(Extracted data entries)
----
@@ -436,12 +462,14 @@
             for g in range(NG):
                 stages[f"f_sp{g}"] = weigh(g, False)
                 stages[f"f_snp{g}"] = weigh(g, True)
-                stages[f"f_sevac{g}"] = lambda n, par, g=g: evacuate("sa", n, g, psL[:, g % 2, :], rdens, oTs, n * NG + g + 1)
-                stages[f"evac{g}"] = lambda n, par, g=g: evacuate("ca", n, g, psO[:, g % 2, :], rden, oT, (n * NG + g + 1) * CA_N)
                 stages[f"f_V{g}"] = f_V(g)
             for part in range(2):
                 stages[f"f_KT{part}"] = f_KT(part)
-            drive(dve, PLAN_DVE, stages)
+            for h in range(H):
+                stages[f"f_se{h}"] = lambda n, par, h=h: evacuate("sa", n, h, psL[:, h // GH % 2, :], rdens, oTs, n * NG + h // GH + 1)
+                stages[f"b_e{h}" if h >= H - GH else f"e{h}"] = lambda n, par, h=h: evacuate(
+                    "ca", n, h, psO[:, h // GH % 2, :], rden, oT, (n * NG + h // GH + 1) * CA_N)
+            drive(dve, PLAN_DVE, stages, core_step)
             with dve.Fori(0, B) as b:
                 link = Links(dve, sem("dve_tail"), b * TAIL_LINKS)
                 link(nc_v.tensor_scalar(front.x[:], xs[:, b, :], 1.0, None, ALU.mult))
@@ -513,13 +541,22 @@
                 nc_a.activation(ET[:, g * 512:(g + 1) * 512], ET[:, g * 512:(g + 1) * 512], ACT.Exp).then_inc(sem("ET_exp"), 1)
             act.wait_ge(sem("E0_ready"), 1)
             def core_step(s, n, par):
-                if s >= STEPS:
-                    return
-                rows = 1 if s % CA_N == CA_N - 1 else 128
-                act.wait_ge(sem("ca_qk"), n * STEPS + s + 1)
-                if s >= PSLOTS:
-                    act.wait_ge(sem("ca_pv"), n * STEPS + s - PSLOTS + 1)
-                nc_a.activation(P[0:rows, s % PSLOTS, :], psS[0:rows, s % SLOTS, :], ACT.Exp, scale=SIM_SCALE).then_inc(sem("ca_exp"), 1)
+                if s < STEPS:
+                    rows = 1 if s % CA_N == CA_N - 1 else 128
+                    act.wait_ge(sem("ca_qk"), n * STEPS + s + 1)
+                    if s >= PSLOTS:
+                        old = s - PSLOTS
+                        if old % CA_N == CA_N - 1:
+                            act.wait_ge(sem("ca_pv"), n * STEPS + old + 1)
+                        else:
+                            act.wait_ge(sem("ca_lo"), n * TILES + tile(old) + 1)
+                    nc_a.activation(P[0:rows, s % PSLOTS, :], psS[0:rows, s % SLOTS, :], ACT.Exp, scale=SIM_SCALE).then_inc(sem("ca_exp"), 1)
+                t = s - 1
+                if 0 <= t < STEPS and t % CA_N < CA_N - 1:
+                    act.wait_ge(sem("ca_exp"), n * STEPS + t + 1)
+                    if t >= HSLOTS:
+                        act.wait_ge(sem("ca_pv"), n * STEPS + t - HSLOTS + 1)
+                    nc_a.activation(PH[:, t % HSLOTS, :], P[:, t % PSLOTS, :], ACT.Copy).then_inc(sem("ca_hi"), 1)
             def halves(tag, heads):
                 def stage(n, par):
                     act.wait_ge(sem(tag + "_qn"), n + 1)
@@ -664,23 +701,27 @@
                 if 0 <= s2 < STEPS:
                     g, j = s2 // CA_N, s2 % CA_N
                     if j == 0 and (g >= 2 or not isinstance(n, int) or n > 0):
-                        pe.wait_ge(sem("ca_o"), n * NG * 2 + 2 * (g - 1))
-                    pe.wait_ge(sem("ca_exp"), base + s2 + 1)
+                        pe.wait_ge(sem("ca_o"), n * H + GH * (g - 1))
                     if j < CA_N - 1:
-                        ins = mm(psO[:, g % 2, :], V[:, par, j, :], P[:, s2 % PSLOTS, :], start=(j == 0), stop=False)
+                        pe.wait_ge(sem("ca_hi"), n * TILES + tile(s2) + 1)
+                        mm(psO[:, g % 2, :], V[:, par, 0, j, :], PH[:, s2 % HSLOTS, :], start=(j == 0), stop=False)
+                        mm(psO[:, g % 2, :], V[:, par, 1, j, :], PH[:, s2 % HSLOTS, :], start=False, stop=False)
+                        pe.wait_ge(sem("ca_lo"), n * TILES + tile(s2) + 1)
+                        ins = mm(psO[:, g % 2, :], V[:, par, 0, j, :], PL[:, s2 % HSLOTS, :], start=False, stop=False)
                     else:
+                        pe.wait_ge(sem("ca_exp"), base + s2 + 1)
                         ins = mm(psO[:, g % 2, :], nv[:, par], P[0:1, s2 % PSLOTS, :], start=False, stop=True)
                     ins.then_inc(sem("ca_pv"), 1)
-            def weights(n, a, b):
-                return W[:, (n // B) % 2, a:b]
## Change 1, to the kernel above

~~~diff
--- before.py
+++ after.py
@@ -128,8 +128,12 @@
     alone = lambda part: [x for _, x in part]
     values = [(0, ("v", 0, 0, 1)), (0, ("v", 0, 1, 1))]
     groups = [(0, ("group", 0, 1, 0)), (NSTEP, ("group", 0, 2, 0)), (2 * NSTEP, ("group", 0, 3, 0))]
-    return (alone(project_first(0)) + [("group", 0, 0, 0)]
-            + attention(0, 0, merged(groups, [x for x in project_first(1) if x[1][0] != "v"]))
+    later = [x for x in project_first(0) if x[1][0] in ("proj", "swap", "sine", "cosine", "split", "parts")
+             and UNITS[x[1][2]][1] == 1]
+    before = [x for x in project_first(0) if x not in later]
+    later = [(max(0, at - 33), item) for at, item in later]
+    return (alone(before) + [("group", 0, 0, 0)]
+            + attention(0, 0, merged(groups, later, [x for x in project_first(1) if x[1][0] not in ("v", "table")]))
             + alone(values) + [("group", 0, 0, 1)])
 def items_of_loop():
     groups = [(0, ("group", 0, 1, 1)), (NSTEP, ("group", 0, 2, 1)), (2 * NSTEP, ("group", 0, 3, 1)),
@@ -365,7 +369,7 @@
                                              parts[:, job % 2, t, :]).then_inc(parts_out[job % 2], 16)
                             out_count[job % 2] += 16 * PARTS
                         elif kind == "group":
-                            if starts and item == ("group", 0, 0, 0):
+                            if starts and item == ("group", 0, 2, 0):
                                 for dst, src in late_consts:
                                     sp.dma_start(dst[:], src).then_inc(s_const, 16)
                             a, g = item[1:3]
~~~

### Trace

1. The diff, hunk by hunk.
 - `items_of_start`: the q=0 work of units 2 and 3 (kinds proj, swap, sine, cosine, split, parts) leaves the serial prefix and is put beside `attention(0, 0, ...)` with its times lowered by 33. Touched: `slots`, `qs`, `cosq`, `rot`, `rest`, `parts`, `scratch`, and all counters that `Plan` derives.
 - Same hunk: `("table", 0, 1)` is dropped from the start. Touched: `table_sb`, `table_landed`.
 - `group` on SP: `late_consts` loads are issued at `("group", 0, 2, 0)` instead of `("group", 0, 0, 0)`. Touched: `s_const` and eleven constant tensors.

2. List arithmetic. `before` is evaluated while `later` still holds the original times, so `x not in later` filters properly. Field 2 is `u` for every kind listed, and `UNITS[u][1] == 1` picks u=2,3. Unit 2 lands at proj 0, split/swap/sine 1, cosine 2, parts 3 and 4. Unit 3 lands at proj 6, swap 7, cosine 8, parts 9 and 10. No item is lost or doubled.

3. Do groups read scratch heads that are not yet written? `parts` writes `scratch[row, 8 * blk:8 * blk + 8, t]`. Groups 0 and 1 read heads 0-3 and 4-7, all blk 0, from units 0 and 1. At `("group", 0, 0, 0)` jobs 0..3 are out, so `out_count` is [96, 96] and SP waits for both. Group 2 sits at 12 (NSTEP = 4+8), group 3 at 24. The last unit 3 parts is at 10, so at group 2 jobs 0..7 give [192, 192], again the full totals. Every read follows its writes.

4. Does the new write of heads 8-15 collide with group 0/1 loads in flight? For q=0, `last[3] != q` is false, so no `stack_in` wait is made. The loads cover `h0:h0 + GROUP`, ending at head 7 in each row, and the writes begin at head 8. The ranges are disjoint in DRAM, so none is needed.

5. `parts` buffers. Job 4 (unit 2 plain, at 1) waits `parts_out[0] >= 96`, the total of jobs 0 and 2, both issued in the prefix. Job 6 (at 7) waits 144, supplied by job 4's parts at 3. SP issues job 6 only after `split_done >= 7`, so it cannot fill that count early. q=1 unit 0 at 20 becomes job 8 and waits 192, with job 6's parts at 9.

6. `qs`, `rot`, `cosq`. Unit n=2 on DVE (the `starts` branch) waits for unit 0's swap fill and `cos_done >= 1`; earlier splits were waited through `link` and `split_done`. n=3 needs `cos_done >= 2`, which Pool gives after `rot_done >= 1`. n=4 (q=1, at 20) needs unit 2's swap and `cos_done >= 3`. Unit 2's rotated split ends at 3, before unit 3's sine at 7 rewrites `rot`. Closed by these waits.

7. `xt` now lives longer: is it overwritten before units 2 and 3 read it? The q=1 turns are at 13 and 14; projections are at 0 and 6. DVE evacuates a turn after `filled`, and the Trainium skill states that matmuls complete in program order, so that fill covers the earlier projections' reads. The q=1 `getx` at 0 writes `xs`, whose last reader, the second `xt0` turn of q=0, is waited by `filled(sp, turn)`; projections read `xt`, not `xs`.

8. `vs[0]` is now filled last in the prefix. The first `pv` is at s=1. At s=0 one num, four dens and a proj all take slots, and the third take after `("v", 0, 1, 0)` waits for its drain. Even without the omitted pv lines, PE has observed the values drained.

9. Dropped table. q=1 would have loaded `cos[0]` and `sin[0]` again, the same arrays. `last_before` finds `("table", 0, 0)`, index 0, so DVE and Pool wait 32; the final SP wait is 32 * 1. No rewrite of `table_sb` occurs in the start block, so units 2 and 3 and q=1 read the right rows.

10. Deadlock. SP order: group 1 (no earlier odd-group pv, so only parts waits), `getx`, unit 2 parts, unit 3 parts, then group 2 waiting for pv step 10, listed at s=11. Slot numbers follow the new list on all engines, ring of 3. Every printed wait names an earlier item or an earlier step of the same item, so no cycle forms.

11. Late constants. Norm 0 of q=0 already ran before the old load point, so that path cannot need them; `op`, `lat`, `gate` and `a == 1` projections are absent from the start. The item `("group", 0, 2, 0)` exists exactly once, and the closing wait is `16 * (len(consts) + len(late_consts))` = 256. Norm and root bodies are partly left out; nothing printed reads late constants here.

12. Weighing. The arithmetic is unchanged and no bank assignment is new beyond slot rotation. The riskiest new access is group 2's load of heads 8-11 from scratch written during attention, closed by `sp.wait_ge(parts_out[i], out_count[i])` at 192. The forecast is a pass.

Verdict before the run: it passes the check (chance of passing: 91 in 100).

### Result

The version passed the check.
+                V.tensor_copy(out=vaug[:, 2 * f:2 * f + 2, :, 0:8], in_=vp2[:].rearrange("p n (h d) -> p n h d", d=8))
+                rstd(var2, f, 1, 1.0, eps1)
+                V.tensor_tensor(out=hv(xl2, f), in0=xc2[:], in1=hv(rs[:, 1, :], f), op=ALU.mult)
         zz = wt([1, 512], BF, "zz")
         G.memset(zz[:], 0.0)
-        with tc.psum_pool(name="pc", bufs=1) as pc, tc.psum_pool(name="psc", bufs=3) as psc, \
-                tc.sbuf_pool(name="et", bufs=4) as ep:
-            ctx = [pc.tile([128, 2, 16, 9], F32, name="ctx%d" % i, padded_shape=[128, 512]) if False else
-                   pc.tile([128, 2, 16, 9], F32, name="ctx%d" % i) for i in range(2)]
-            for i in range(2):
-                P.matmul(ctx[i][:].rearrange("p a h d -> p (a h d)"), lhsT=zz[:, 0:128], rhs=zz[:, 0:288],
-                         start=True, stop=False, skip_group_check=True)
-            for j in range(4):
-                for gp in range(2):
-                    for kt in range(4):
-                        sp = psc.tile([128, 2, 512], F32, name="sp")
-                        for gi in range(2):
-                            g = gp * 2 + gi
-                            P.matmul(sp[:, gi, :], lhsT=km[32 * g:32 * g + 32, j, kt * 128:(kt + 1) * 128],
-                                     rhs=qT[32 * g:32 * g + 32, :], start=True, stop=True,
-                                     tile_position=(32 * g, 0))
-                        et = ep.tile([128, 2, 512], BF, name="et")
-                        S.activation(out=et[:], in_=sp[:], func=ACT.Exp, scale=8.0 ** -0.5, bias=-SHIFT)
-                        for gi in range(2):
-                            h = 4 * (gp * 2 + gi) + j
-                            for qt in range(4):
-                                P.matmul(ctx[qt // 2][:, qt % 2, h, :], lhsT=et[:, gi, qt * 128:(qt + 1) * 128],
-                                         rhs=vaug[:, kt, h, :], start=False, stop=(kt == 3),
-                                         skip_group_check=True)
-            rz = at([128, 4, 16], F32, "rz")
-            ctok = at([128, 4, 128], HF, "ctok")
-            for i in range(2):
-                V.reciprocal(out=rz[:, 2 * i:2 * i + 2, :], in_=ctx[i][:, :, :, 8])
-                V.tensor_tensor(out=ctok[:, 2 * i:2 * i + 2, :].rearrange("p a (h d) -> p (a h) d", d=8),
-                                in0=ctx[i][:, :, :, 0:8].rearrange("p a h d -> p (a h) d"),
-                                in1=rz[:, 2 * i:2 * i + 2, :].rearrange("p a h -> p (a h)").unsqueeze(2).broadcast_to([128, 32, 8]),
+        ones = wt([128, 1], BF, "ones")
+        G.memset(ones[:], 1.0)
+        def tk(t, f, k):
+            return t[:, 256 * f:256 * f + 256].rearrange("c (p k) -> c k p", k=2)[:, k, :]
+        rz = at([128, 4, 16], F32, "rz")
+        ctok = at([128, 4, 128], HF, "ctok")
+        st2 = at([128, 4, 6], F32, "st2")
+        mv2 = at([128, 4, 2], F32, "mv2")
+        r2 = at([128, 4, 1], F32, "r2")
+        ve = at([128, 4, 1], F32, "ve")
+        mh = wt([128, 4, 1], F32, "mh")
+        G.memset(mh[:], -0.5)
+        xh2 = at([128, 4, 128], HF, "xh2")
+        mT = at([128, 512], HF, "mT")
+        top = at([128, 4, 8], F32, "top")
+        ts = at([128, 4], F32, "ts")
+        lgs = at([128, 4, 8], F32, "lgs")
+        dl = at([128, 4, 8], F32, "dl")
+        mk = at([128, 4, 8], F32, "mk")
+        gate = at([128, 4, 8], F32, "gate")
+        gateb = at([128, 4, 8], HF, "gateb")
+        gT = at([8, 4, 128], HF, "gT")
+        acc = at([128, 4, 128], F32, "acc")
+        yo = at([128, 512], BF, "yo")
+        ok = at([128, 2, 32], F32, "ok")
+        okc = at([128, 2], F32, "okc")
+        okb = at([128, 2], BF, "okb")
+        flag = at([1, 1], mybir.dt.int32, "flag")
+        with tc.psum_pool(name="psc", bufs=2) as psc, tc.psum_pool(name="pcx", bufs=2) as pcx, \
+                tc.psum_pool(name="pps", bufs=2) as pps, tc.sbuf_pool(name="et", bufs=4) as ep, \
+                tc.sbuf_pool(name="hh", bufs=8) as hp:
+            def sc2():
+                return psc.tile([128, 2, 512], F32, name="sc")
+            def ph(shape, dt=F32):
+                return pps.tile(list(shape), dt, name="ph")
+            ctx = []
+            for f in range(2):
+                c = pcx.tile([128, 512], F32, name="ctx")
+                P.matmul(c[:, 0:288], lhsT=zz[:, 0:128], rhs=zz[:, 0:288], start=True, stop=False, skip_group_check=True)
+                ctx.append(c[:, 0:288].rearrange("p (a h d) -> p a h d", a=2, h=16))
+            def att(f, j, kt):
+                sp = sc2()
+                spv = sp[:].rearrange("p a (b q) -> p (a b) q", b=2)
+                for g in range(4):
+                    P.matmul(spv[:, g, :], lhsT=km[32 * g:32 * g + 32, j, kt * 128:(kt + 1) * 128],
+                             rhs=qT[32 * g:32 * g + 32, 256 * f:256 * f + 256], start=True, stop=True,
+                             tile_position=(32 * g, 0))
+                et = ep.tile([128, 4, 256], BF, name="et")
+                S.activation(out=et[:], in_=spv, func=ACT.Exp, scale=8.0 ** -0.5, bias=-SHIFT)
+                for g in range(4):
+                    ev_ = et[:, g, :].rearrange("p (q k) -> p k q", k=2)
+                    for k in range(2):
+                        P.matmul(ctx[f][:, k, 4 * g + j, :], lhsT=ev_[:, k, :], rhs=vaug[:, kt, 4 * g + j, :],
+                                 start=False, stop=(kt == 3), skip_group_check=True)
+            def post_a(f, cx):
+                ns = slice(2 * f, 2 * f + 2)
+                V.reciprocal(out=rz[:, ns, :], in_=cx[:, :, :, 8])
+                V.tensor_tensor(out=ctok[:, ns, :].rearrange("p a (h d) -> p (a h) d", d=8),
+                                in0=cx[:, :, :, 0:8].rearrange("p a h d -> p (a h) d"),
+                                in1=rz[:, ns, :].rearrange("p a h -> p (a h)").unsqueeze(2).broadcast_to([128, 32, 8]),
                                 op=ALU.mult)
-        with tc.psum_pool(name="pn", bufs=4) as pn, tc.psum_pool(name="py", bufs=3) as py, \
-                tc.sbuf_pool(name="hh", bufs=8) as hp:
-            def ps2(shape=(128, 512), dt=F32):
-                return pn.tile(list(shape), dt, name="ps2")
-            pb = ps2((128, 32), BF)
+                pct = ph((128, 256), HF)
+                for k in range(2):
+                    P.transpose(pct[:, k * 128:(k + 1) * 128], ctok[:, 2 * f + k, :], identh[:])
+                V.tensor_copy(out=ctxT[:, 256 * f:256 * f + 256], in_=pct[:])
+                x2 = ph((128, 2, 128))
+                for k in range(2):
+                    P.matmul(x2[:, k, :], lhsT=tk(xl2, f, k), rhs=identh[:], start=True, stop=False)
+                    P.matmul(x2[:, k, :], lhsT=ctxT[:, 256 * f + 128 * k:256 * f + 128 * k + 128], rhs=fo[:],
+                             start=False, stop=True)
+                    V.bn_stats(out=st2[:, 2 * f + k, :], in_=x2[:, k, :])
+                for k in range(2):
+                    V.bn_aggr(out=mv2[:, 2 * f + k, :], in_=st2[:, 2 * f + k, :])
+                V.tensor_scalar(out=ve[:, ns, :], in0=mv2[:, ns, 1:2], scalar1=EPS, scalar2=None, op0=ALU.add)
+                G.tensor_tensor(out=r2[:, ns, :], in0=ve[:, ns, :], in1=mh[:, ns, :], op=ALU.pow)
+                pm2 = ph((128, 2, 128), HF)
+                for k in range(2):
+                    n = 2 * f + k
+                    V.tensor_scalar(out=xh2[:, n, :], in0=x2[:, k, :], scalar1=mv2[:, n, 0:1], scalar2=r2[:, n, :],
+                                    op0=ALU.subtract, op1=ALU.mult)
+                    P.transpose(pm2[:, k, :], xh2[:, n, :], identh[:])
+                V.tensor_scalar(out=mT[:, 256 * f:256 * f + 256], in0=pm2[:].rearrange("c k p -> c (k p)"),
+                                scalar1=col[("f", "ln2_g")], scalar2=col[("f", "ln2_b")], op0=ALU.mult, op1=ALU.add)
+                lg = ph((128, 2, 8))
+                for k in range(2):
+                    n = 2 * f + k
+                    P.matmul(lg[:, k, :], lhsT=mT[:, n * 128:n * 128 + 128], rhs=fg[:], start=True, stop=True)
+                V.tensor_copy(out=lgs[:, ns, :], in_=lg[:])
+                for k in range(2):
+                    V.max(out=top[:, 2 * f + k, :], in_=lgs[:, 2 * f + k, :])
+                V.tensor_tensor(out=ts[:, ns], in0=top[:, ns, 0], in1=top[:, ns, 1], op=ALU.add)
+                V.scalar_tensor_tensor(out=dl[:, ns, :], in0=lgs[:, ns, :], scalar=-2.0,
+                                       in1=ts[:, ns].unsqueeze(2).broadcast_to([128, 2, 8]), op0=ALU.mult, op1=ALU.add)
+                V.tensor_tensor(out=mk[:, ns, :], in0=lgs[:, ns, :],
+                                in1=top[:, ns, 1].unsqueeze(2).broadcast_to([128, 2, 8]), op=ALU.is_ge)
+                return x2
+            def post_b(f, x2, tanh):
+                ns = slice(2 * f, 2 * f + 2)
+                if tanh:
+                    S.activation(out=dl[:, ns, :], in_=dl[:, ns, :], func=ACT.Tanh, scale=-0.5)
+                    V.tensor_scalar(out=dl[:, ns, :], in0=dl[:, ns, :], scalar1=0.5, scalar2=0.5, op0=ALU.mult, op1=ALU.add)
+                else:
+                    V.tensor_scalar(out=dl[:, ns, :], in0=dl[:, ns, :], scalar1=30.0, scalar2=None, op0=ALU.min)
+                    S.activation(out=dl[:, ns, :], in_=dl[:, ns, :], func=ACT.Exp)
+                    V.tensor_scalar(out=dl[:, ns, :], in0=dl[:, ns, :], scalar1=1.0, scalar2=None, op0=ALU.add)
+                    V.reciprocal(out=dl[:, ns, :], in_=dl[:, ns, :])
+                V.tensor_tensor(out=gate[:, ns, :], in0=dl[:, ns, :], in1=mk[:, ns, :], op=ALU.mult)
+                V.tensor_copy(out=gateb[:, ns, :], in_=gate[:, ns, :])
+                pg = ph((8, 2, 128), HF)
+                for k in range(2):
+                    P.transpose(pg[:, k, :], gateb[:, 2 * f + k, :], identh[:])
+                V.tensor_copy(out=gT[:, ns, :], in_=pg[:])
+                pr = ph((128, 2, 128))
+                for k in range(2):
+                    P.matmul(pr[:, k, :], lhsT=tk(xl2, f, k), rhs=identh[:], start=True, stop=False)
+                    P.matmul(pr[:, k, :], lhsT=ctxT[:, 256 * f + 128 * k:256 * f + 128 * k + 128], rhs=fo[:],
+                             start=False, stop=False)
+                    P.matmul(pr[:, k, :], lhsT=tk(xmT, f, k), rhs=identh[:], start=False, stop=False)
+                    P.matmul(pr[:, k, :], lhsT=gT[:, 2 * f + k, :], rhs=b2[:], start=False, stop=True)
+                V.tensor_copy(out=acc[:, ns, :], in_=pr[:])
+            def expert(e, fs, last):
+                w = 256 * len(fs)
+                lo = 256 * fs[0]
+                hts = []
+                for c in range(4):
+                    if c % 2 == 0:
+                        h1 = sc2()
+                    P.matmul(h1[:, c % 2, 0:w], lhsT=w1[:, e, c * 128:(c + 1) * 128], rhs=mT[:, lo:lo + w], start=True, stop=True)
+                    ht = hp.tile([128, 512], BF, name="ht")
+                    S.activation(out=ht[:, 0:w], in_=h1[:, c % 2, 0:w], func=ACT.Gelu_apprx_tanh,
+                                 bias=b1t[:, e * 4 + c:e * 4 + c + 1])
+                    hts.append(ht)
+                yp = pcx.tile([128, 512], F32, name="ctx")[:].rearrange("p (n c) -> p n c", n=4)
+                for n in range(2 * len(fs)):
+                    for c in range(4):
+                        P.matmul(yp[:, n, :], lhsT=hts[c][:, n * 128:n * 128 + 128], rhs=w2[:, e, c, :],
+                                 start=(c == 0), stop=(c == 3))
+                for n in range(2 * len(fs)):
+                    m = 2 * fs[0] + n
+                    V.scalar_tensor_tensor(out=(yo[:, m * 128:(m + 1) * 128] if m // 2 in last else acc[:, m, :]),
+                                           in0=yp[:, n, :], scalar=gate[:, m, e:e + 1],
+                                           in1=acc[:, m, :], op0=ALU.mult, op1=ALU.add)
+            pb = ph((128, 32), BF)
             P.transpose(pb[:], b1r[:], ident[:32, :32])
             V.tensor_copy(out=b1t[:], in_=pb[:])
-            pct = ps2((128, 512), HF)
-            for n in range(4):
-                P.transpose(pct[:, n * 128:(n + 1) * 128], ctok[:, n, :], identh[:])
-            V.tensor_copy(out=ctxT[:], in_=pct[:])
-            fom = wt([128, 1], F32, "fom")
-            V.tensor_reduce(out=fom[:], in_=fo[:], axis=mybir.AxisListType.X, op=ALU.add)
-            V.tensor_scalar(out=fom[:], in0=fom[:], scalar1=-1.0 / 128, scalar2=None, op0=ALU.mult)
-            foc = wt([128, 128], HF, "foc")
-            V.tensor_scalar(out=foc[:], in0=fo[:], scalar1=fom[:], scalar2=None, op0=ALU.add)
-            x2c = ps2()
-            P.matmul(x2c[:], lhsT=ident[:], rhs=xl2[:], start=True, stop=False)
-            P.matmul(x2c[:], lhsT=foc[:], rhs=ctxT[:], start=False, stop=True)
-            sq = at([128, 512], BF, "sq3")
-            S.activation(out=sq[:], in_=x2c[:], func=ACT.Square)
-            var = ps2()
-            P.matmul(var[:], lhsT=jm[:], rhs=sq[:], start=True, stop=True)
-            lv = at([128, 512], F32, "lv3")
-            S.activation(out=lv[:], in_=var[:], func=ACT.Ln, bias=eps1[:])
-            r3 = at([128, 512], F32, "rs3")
----
Taking the line with "GH + 1) * CA_N)" as the first and the line with "with dve.Fori(0, B)" as the last, retype that stretch of the data above exactly, with no other lines.

Response box
+                    "ca", n, h, psO[:, h // GH % 2, :], rden, oT, (n * NG + h // GH + 1) * CA_N)
+            drive(dve, PLAN_DVE, stages, core_step)
             with dve.Fori(0, B) as b:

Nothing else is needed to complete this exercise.